Post-Quantum Cryptography: From Theory to Adoption

Post-Quantum Cryptography banner with terminal output showing PQC-ready SSH configurations and the text “Are you PQC-Ready?”
Demonstrating Post-Quantum Cryptography in SSH with real-world readiness check.

The Quantum Threat

For decades, digital security has relied on RSA and elliptic curves, both considered secure against classical computing. Quantum computing changes this equation: Shor’s algorithm shows these schemes can be broken once quantum hardware reaches scale. Even if that milestone is years away, attackers can already capture encrypted traffic today and decrypt it later. This “harvest now, decrypt later” threat makes post-quantum cryptography (PQC) essential.

NIST Standardization

In 2016, the U.S. National Institute of Standards and Technology (NIST) launched a global competition to standardize PQC. After multiple evaluation rounds, NIST selected lattice-based algorithms as the foundation for the future:

  • CRYSTALS-Kyber (FIPS 203, draft) – key exchange
  • CRYSTALS-Dilithium (FIPS 204, draft) – digital signatures
  • FALCON (FIPS 205, draft) – compact signatures
  • SPHINCS+ (FIPS 206, draft) – hash-based, conservative fallback

Final standards are expected by 2025, giving organizations confidence to adopt algorithms that resist both classical and quantum attacks.

PQC and QKD Together

PQC is not the only piece of the puzzle. Quantum Key Distribution (QKD) is also emerging, using quantum physics to exchange keys securely. While QKD requires specialized hardware and cannot replace PQC, forward-looking organizations should prepare for a hybrid future where PQC and QKD complement each other.
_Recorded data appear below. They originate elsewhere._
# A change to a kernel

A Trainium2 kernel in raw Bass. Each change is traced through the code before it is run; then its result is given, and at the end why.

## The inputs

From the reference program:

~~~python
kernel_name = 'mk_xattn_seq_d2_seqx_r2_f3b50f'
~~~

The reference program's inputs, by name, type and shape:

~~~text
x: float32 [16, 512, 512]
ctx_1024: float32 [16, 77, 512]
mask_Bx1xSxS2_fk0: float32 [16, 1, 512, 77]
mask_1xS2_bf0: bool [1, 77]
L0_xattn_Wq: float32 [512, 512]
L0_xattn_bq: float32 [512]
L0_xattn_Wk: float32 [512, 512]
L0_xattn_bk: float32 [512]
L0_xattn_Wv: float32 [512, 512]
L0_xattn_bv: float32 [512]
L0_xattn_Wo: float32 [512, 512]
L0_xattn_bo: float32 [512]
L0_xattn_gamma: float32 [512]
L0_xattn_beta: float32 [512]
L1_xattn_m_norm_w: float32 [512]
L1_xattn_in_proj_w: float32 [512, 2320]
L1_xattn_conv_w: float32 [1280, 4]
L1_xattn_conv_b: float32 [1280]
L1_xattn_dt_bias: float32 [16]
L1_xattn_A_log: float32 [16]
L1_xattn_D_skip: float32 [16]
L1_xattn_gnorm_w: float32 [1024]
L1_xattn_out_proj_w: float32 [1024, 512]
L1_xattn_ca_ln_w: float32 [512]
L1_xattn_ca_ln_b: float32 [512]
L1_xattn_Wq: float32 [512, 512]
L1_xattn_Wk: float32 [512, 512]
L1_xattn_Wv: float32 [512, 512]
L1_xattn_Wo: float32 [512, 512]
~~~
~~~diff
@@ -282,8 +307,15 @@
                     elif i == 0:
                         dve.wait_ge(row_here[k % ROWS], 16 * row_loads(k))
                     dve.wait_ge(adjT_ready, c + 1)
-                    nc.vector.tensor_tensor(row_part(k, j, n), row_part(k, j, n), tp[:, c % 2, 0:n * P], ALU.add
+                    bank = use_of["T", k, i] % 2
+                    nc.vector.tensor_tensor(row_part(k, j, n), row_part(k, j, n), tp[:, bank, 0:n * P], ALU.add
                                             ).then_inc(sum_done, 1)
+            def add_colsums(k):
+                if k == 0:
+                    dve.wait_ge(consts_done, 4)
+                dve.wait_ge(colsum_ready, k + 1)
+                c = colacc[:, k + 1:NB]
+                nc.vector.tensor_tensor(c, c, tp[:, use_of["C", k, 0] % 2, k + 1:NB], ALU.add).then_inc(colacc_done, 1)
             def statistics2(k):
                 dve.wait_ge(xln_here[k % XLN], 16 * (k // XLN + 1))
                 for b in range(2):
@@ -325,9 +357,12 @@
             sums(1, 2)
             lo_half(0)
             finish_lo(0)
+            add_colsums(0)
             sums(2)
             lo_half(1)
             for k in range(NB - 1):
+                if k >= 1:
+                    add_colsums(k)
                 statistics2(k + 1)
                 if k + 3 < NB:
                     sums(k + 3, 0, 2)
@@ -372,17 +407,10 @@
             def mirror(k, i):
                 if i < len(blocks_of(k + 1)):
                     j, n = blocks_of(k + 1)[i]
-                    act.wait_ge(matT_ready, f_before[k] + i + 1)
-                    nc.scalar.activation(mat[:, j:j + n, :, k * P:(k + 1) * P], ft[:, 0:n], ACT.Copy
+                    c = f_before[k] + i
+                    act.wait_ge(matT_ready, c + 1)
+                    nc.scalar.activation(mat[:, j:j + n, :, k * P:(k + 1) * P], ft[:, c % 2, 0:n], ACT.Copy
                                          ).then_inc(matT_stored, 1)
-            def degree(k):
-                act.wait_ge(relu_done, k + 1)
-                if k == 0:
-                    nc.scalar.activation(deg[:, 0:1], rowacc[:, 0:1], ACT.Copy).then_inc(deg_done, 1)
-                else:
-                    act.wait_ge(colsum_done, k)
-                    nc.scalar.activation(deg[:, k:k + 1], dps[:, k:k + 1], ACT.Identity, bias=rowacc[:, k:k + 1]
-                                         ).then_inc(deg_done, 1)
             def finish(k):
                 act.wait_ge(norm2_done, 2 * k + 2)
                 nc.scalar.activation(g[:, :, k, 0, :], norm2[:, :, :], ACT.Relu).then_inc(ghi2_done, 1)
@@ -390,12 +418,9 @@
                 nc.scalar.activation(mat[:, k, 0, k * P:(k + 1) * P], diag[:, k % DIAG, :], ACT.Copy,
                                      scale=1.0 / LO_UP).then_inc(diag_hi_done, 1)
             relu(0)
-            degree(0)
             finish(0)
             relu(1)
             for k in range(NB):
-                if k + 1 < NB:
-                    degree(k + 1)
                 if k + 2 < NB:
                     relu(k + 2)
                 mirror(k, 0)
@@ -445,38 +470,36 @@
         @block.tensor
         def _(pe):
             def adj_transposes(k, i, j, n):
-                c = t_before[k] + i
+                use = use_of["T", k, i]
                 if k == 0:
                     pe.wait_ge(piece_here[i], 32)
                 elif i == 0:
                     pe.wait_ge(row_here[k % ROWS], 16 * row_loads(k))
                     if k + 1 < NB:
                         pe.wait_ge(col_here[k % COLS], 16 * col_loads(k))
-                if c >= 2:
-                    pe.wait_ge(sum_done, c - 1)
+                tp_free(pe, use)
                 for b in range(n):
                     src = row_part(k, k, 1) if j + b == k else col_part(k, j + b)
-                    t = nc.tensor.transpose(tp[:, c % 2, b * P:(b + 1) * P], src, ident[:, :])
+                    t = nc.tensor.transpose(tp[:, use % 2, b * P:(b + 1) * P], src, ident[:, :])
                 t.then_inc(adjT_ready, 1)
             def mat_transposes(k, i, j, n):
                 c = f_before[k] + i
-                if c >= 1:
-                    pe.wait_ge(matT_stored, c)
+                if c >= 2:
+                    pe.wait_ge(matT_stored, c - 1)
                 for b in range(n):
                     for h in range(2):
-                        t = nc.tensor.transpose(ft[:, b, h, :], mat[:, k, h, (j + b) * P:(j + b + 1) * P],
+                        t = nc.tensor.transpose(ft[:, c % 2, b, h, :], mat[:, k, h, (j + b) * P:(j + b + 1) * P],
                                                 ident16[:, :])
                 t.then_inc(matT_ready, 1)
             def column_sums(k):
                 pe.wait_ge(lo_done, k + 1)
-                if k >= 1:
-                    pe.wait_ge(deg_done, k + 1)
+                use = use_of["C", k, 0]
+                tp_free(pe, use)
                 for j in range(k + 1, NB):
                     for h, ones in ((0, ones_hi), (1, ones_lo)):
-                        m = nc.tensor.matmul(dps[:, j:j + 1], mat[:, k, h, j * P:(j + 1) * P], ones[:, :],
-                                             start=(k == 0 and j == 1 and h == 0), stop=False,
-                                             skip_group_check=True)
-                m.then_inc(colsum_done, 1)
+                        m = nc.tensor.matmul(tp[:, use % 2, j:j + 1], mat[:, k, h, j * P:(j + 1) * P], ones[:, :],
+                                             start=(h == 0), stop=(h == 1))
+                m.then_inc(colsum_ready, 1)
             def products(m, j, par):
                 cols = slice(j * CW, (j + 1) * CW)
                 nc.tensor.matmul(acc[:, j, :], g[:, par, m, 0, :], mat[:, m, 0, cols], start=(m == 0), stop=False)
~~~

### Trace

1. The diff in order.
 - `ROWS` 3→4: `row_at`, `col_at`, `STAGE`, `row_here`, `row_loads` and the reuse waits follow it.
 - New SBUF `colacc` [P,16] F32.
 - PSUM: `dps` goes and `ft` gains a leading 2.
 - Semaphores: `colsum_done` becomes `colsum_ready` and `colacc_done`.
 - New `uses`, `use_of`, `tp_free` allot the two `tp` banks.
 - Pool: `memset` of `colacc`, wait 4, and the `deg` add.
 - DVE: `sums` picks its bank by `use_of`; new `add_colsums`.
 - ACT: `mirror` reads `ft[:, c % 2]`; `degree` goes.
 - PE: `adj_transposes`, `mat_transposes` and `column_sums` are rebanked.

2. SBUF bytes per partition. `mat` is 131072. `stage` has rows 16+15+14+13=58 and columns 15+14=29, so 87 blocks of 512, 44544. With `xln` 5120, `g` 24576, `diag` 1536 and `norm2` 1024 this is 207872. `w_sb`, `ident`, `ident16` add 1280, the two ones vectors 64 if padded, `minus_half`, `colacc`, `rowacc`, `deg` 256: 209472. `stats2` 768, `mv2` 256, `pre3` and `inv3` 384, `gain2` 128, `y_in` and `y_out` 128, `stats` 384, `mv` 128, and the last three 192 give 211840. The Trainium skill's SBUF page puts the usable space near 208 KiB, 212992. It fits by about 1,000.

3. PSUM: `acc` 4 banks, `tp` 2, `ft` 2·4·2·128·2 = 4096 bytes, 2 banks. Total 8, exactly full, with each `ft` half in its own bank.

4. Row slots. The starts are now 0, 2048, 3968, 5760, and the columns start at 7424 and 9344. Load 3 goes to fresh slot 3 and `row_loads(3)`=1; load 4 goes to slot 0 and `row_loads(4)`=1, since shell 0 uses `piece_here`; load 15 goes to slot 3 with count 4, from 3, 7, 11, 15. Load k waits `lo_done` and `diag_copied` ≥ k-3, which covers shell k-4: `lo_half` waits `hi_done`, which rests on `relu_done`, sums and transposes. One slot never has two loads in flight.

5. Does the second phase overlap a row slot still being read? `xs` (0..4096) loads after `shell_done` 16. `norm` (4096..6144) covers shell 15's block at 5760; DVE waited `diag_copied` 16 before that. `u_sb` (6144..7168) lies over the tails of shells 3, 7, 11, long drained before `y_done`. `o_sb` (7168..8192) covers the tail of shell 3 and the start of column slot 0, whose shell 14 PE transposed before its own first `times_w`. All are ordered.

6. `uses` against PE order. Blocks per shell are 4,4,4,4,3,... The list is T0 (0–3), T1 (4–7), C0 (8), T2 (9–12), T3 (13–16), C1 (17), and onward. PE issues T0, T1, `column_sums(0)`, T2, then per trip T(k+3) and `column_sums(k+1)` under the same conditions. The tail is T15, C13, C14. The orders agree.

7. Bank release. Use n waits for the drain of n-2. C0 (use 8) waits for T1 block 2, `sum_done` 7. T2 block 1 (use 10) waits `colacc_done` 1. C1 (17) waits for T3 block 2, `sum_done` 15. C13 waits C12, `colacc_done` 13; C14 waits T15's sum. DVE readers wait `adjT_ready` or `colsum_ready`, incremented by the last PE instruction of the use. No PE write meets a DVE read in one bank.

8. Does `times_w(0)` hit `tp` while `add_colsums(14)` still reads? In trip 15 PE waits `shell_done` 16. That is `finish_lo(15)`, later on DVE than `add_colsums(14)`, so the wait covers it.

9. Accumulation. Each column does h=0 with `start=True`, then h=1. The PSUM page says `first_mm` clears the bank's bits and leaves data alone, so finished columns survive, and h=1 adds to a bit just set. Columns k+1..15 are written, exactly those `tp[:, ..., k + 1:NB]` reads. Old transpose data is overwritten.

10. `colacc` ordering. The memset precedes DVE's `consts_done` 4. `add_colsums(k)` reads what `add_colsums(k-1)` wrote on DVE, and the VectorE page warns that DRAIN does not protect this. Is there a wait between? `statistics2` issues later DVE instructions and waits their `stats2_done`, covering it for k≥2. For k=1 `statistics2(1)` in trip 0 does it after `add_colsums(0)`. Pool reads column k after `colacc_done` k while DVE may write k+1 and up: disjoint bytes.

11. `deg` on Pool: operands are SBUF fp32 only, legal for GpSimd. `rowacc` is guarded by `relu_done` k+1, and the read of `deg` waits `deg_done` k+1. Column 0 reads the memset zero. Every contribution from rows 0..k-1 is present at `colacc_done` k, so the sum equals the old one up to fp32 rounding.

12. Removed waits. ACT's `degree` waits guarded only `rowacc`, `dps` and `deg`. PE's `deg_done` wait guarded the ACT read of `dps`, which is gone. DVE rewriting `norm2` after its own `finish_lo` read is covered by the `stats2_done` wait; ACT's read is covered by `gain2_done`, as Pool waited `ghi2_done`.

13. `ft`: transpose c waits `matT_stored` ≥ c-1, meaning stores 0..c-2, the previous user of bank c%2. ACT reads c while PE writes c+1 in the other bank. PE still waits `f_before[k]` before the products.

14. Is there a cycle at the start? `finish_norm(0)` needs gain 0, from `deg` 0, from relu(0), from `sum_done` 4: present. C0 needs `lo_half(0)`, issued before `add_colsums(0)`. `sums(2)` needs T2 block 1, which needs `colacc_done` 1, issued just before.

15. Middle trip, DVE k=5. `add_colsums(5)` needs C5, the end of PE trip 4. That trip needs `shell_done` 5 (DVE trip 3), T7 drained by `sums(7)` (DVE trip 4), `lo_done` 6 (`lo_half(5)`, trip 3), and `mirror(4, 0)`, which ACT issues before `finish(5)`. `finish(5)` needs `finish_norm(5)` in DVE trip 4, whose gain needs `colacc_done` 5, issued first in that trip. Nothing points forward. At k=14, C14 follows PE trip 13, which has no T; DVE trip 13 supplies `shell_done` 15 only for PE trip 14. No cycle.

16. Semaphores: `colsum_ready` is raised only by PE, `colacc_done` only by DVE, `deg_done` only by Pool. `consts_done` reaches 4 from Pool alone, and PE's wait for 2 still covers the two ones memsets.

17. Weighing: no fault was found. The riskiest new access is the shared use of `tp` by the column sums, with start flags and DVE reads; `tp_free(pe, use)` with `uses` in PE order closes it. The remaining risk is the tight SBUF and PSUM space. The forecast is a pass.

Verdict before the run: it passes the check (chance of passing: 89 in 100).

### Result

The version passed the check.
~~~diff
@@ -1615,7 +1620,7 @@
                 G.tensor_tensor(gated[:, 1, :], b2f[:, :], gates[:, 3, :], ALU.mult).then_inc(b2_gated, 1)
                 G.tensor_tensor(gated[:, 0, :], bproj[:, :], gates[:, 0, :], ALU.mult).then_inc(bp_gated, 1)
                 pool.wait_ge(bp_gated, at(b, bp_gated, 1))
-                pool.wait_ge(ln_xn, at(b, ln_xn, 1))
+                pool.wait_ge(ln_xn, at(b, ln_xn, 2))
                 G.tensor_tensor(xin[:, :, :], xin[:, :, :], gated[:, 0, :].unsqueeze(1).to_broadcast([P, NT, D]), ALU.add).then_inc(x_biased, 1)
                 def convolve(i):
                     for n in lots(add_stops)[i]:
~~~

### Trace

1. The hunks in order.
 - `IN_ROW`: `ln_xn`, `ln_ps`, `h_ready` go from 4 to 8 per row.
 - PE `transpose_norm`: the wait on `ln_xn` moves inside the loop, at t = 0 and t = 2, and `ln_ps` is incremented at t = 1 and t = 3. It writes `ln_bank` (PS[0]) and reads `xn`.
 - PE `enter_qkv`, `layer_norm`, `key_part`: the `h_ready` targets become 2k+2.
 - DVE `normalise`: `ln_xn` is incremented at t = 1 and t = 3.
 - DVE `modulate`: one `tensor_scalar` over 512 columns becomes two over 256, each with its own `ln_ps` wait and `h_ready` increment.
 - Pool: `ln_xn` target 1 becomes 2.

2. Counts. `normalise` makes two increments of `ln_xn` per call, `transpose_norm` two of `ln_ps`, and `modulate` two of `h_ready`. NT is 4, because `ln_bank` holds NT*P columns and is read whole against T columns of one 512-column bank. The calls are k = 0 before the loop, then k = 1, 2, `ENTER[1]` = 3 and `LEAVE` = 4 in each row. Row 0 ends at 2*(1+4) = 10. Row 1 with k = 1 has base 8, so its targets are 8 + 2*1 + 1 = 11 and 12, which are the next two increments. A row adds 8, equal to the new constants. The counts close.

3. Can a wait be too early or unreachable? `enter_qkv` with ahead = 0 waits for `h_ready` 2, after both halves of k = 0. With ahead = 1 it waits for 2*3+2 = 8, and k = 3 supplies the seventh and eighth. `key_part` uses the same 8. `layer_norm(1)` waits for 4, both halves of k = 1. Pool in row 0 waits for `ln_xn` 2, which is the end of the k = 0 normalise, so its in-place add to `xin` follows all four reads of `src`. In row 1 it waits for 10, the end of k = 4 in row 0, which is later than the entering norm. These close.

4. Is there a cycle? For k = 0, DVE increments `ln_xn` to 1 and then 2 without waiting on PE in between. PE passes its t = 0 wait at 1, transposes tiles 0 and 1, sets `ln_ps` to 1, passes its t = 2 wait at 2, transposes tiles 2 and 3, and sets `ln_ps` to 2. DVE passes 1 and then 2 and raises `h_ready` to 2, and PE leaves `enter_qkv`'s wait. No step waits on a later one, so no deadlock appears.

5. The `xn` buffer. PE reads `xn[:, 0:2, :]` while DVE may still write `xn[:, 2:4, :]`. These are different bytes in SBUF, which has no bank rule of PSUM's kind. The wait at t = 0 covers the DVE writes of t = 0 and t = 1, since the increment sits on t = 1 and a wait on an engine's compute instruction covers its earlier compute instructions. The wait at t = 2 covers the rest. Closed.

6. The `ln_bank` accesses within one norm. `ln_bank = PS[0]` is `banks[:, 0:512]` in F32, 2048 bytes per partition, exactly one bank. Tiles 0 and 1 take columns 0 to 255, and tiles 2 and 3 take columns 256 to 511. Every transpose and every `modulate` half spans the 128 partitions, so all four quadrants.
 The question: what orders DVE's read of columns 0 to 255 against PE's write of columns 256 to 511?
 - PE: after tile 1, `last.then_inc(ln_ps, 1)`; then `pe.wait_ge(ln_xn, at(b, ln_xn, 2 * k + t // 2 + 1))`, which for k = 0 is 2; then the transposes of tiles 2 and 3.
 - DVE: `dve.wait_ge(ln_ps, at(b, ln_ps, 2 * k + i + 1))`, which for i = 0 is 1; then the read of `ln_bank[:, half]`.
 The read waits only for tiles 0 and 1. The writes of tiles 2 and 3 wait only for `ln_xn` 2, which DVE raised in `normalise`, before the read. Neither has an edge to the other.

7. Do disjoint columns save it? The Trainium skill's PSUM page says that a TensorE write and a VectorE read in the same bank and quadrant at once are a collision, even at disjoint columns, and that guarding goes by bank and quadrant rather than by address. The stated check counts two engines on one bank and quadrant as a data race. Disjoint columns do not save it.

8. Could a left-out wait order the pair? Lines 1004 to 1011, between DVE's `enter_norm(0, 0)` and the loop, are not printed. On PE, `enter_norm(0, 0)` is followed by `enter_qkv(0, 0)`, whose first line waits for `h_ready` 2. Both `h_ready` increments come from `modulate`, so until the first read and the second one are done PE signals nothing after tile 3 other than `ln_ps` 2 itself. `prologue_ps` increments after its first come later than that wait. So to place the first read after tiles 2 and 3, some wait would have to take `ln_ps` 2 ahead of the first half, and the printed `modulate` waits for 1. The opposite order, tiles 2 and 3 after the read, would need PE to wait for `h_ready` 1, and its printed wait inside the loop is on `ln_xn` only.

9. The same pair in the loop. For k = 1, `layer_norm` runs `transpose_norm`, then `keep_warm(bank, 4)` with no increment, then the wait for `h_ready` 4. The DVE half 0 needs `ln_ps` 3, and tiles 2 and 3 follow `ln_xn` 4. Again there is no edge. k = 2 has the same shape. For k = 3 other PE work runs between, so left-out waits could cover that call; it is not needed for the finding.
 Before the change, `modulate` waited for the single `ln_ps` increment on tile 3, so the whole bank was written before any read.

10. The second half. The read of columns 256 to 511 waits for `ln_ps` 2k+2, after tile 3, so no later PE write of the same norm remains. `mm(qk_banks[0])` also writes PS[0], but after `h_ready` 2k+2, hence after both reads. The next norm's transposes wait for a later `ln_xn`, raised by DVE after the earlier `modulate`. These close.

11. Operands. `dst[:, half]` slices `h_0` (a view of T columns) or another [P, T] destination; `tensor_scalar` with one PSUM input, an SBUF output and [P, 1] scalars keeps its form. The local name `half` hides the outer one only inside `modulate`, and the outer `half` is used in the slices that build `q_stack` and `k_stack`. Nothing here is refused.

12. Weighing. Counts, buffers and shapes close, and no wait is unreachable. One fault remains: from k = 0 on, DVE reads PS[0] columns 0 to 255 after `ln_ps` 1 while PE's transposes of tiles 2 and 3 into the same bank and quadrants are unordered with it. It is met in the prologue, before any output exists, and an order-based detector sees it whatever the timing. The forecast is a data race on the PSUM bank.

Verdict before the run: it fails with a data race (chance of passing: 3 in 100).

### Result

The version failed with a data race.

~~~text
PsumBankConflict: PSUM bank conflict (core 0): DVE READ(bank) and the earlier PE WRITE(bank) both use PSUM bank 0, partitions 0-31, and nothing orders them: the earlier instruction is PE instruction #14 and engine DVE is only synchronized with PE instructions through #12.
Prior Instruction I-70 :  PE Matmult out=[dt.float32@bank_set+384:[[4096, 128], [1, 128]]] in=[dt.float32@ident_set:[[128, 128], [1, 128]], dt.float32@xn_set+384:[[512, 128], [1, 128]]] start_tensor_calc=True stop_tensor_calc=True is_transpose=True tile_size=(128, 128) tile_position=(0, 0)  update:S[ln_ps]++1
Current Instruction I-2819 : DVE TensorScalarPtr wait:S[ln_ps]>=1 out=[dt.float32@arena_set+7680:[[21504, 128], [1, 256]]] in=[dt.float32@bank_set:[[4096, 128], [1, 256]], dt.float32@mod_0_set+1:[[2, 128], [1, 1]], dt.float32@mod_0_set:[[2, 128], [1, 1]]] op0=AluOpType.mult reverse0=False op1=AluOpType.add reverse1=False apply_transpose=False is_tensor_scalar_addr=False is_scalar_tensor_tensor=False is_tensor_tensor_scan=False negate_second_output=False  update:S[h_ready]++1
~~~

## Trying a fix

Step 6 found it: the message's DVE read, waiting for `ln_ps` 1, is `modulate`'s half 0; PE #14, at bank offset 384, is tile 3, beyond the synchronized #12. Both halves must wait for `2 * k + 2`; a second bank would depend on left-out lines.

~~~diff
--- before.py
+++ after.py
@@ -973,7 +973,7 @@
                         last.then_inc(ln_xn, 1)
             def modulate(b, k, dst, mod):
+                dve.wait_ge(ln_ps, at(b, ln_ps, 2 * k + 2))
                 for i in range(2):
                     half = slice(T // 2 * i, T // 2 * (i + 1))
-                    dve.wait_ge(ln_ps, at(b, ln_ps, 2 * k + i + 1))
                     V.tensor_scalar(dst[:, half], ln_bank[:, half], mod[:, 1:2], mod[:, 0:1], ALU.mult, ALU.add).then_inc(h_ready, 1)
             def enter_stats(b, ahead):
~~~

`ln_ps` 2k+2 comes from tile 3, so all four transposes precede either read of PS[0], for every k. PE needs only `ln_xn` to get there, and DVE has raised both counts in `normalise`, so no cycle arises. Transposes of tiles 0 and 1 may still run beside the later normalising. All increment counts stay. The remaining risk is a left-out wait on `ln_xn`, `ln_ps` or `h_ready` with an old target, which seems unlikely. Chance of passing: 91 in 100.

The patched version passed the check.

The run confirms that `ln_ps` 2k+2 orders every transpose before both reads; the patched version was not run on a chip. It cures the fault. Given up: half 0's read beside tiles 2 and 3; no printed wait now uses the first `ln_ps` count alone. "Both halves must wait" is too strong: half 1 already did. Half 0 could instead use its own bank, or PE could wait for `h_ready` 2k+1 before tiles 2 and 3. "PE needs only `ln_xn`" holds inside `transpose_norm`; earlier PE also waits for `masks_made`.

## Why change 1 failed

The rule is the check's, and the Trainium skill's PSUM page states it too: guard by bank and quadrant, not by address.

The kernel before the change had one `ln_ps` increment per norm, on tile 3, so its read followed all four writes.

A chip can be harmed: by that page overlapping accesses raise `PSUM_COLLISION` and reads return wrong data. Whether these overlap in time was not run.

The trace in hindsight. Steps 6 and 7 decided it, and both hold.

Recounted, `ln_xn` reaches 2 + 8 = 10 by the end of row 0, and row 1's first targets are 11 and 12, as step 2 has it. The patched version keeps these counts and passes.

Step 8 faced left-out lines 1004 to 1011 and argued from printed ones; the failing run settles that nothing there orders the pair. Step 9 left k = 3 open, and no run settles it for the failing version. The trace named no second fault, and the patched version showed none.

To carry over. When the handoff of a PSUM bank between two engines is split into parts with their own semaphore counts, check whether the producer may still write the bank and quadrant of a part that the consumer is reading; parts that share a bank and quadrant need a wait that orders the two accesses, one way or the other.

Where PQC Is Already Appearing

  • TLS: Cloud providers already test PQC-hybrid TLS 1.3 handshakes (Kyber + X25519).
  • SSH: OpenSSH has been at the forefront. Version 9.0 added NTRU (sntrup), 9.9 introduced Kyber (mlkem), and as of OpenSSH 10.0, Kyber hybrids are the default key exchange.
  • VPNs: Both IPsec and OpenVPN communities are experimenting with PQC-hybrid handshakes under IETF drafts.
  • Databases: Secure connections rely on TLS. Once OpenSSL integrates the NIST algorithms, PostgreSQL, MySQL, and MongoDB will inherit PQC protection seamlessly.

Start with Inventory

Transitioning to PQC is not simply about upgrading libraries. The first step is asset and software inventory: organizations must know which systems, applications, and protocols depend on cryptography. Without this map, migration planning is blind.

Take my own environment as an example:

  • Perimeter: Cloudflare (CF) → Nginx reverse proxy
  • Application: WordPress frontend with database backend
  • Infrastructure: OpenVPN for remote access and SSH for management

Each layer — from TLS termination at Cloudflare to SSH key exchange on servers — must be evaluated for PQC readiness. Some components already support it (e.g., OpenSSH 10.0 with Kyber), others depend on OpenSSL’s roadmap, and some may eventually integrate QKD.

The Time to Prepare Is Now

The quantum threat may feel abstract, but migration takes years. The right moment to prepare is today:

  • Start with crypto inventory
  • Monitor vendor roadmaps
  • Experiment with PQC where support already exists

The organizations that plan now will be secure tomorrow.